Data records
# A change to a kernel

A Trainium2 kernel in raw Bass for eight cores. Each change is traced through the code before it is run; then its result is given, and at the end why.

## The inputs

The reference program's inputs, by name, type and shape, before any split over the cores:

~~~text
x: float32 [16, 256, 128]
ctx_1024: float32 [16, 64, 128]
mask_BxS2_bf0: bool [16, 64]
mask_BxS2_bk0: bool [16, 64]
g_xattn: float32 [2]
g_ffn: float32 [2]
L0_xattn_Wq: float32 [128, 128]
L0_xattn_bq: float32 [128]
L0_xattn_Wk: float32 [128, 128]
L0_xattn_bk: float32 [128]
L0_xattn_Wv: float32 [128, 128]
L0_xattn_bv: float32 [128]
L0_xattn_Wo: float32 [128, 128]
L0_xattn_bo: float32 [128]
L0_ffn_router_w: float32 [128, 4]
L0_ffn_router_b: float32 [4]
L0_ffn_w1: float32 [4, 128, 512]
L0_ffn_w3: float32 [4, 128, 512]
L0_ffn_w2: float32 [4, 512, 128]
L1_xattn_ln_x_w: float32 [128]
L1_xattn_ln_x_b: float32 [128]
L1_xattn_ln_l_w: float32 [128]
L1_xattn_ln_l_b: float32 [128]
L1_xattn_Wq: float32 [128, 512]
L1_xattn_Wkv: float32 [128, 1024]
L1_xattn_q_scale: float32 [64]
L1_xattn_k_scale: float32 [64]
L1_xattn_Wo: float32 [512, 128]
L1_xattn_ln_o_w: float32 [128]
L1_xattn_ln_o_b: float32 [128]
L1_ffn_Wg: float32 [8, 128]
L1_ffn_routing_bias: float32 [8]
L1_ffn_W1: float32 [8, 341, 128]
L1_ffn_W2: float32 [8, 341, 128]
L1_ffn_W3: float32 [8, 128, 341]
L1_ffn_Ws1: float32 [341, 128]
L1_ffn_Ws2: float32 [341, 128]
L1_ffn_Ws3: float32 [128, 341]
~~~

## PROBLEM TO SOLVE
Copy out the lines above word for word, stopping after the line containing "g_ffn: float32 [2]".

## OUTPUT BELOW
# A change to a kernel

A Trainium2 kernel in raw Bass for eight cores. Each change is traced through the code before it is run; then its result is given, and at the end why.

## The inputs

The reference program's inputs, by name, type and shape, before any split over the cores:

~~~text
x: float32 [16, 256, 128]
ctx_1024: float32 [16, 64, 128]
mask_BxS2_bf0: bool [16, 64]
mask_BxS2_bk0: bool [16, 64]
g_xattn: float32 [2]
g_ffn: float32 [2]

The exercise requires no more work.